Bali set to make travel for New Zealanders cheaper in bid to boost tourism

The tourist hotspot will soon be axing its visa-on-arrival cost for Kiwis and citizens of other countries which could save some families hundreds of dollars each.
The tourist hotspot will soon be axing its visa-on-arrival cost for Kiwis and citizens of other countries which could save some families hundreds of dollars each.
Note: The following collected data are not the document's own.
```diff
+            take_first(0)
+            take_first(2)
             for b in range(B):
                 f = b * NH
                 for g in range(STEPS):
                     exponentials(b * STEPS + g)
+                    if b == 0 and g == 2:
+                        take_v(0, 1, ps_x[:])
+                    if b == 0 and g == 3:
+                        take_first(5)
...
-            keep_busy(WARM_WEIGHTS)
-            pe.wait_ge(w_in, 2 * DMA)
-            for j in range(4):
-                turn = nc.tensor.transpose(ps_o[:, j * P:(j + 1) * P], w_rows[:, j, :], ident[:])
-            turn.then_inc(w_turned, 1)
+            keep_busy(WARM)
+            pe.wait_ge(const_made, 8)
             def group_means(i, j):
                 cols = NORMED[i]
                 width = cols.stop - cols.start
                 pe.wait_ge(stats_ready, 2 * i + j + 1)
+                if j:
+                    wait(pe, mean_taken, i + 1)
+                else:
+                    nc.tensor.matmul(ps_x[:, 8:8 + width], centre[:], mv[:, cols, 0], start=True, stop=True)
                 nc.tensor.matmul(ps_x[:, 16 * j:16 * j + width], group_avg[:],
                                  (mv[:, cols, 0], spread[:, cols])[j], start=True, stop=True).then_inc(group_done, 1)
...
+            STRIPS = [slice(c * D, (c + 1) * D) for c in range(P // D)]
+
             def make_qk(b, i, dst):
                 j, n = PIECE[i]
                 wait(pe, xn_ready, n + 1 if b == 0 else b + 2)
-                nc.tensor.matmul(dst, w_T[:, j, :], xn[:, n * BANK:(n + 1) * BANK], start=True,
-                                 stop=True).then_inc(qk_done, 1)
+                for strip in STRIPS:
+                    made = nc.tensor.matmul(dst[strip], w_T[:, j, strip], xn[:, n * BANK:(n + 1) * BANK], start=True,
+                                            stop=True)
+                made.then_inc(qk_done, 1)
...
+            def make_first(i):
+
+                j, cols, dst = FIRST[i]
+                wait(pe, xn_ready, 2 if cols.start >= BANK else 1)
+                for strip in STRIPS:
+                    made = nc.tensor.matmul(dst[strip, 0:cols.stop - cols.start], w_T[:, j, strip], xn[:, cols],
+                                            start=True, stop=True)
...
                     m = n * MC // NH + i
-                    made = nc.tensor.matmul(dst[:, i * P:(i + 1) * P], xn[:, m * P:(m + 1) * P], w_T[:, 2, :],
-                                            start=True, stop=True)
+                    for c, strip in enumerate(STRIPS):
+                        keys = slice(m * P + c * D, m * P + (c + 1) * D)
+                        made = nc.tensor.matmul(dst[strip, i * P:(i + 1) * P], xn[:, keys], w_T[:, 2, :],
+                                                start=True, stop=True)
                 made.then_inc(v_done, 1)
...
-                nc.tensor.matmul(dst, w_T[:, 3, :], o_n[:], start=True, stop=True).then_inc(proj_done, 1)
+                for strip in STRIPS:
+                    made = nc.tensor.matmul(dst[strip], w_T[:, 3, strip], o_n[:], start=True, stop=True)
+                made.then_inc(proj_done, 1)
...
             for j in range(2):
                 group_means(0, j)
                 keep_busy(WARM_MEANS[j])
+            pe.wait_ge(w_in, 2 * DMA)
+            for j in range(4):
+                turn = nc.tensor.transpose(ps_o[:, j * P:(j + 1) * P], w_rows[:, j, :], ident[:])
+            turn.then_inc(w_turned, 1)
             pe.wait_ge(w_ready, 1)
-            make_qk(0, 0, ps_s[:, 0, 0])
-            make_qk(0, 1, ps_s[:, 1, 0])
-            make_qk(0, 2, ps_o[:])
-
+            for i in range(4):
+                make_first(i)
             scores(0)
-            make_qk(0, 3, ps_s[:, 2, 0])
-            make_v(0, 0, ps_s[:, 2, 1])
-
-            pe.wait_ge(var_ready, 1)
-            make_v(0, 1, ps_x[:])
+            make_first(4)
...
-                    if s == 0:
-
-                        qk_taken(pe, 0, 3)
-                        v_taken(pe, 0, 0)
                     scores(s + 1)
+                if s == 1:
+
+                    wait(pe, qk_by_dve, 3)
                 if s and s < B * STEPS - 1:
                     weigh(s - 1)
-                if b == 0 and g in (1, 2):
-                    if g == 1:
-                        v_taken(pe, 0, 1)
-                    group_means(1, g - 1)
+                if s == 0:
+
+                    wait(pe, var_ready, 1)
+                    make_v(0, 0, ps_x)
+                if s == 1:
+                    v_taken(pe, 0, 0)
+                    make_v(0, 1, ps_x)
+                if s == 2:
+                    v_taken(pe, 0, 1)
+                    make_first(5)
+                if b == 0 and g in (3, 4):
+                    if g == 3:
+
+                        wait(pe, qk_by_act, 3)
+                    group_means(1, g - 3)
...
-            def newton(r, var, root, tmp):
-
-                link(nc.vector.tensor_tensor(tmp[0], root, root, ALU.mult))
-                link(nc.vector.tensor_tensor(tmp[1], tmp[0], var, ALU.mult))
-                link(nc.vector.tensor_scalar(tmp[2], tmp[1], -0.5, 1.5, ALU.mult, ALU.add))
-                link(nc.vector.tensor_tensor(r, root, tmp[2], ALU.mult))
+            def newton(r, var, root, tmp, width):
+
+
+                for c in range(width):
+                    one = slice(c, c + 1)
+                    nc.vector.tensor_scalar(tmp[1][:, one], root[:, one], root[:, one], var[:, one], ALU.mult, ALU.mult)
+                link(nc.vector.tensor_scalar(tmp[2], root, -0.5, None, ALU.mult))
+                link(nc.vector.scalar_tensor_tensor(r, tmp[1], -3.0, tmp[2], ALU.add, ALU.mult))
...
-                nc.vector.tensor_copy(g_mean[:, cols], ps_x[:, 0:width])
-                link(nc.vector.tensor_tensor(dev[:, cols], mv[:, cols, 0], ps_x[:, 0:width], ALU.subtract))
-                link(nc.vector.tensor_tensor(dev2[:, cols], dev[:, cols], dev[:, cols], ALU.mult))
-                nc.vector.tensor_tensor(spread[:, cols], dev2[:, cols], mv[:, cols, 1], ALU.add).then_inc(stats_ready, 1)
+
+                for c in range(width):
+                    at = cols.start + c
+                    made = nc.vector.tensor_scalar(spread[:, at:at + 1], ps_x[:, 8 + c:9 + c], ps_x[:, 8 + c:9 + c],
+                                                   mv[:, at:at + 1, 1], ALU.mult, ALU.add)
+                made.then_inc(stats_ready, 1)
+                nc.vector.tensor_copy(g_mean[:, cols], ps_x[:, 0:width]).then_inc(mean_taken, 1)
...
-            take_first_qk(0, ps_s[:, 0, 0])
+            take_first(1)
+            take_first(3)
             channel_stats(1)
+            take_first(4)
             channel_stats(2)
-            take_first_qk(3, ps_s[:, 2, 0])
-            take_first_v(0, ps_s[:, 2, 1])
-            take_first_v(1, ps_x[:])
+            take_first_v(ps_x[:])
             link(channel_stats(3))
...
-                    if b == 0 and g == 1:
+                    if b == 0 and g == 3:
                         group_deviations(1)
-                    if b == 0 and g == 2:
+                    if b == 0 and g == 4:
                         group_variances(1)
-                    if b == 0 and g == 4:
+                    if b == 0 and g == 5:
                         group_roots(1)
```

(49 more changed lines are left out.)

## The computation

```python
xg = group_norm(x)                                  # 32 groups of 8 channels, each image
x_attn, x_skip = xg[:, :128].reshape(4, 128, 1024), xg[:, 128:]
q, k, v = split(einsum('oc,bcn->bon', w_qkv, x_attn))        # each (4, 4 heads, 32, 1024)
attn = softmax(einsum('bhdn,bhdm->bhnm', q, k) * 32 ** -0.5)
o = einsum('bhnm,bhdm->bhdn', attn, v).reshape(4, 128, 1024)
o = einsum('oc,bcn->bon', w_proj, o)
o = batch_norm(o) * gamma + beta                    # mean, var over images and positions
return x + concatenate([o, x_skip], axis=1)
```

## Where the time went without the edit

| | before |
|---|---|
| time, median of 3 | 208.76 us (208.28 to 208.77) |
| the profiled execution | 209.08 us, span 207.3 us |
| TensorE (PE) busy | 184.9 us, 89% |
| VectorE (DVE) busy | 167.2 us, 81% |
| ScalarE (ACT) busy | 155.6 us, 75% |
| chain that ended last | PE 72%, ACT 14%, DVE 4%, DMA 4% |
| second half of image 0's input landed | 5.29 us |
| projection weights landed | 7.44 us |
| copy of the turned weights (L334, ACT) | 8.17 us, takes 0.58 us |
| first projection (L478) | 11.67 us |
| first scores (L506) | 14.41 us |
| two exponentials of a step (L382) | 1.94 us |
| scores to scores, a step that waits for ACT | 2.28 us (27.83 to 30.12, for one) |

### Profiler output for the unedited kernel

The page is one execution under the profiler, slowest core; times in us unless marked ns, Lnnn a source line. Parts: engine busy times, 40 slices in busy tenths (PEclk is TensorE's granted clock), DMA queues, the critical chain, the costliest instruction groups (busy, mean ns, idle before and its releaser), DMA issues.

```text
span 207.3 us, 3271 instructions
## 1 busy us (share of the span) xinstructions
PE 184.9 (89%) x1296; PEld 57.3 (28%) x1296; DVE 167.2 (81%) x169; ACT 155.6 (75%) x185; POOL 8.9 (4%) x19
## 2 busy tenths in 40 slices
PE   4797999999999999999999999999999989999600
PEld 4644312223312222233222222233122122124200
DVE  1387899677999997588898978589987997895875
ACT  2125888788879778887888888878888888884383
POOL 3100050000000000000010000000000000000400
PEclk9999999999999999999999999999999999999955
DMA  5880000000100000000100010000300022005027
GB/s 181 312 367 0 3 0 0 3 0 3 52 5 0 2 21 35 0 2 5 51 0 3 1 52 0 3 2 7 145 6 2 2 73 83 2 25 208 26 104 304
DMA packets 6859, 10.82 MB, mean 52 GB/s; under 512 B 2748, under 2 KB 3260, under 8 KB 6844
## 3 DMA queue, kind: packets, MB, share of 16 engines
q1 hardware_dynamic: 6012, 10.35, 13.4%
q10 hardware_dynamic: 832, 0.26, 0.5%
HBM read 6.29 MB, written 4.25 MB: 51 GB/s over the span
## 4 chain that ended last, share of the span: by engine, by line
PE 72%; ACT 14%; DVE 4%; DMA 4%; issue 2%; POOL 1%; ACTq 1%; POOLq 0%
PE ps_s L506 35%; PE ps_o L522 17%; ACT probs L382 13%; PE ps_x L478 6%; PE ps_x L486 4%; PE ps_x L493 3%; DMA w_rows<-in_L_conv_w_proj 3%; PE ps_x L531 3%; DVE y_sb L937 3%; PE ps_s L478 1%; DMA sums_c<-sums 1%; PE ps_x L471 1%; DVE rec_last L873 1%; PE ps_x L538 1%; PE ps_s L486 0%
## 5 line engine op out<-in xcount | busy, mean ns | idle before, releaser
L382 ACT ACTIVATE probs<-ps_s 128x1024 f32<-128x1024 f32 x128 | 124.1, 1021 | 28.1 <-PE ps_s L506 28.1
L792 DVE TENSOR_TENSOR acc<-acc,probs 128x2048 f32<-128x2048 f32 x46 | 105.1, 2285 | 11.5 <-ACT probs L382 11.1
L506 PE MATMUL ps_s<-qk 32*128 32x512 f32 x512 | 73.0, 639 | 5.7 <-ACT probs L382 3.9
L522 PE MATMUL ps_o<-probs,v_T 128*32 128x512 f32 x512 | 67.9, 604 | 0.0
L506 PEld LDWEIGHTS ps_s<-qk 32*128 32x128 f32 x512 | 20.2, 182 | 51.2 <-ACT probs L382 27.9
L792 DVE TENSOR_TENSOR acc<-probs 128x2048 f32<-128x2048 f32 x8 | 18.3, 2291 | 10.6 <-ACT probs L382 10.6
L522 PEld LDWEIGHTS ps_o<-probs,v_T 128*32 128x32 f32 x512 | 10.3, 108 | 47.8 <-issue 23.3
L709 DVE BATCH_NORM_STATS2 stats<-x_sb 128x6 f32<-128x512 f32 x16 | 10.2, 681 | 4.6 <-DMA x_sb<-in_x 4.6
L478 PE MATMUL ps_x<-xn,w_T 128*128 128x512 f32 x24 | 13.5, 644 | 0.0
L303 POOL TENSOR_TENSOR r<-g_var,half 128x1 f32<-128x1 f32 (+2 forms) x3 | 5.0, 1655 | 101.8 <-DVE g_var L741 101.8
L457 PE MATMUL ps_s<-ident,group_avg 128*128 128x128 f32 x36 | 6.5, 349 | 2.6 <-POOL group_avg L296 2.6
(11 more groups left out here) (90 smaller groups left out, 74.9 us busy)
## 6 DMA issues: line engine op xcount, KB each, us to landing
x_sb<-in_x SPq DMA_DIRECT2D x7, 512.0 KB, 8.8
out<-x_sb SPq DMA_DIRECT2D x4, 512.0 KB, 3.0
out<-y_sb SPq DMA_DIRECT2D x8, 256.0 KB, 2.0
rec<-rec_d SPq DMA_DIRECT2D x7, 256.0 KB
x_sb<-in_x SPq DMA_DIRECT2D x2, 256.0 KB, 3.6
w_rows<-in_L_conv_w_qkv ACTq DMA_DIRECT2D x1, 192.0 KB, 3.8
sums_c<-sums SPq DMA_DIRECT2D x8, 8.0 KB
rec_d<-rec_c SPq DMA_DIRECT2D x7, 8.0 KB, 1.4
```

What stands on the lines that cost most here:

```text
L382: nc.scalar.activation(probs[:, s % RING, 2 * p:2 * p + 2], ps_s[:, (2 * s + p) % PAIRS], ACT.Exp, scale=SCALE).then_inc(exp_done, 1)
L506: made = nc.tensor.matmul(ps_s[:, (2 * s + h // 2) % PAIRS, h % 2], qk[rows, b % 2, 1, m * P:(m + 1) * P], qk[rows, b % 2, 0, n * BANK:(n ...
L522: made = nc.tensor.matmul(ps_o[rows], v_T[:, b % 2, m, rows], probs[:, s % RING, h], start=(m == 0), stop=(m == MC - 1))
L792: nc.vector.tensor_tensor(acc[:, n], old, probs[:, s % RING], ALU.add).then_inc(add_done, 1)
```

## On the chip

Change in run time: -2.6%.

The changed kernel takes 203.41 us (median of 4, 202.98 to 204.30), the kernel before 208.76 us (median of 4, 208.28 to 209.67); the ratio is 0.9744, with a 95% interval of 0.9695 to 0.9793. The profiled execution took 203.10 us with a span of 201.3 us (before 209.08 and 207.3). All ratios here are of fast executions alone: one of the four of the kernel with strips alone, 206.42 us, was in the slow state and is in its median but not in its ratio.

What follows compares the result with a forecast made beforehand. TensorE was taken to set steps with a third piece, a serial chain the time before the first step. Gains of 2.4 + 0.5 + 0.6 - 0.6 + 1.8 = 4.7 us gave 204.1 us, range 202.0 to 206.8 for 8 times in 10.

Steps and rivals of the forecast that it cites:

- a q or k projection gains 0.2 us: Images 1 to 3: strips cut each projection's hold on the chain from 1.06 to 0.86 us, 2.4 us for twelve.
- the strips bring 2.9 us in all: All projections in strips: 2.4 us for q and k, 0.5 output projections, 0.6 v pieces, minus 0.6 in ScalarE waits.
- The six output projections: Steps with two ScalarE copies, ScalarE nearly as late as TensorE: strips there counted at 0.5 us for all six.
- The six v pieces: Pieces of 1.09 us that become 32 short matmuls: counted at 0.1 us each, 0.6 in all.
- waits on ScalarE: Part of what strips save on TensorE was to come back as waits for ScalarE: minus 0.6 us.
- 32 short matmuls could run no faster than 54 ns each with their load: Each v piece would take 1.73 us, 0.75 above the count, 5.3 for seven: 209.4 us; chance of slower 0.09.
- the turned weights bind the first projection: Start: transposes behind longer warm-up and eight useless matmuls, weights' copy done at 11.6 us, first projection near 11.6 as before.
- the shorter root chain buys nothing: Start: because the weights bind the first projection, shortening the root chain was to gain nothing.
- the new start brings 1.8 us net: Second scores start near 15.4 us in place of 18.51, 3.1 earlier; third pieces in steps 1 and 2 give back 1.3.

Photo credit: Getty Images

A trip to Bali is a classic Kiwi getaway and the Indonesian Government is set to make the island paradise cheaper for New Zealand holidaymakers.   

Currently, visitors have to pay just over NZ$50 per person to buy a 30-day visa.  

The tourist hotspot will soon be axing its visa-on-arrival cost for Kiwis and citizens of other countries which could save some families hundreds of dollars each.   

In June, the Indonesian Department of Immigration formally scrapped the visa-free travel program for travellers from 159 countries and, in its place, rolled out the visa-on-arrival program which charged travellers from 98 countries for a 30-day visa.  

Indonesia's Tourism and Creative Economies Minister Sandiaga Uno told the Bali Sun that the visa-free programme would soon be expanded to "20 countries with the highest number of foreign tourists outside of countries that have visa-free visits".  

The goal is to boost tourist numbers to pre-pandemic levels. 

In 2016, the last time the tax was scrapped, Australian visitors increased by more than 16 percent.  

Reuters reported that Indonesia had over 16 million foreign arrivals in 2019 but January to October 2023 saw only 9.5 million. 

New Zealand makes the visa-free list alongside Australia, the UK, the US, China, and much of Europe, amongst others. 

Uno said that the conversation around the legislation is still ongoing, but the proposal will be finalised within the month.   

The savings from visas will be slightly negated by a new NZ$16 tourist tax for Bali, set to kick in from February 14.   

With the popular destination hot spot seeing more than 15,000 travellers per day, Bali.com assured the process of payment would be "fast and efficient".

The tourist tax will have to be paid each time a visitor lands in Bali but won't apply across the rest of Indonesia and the funds from the tax will go towards maintaining the island's environment and culture.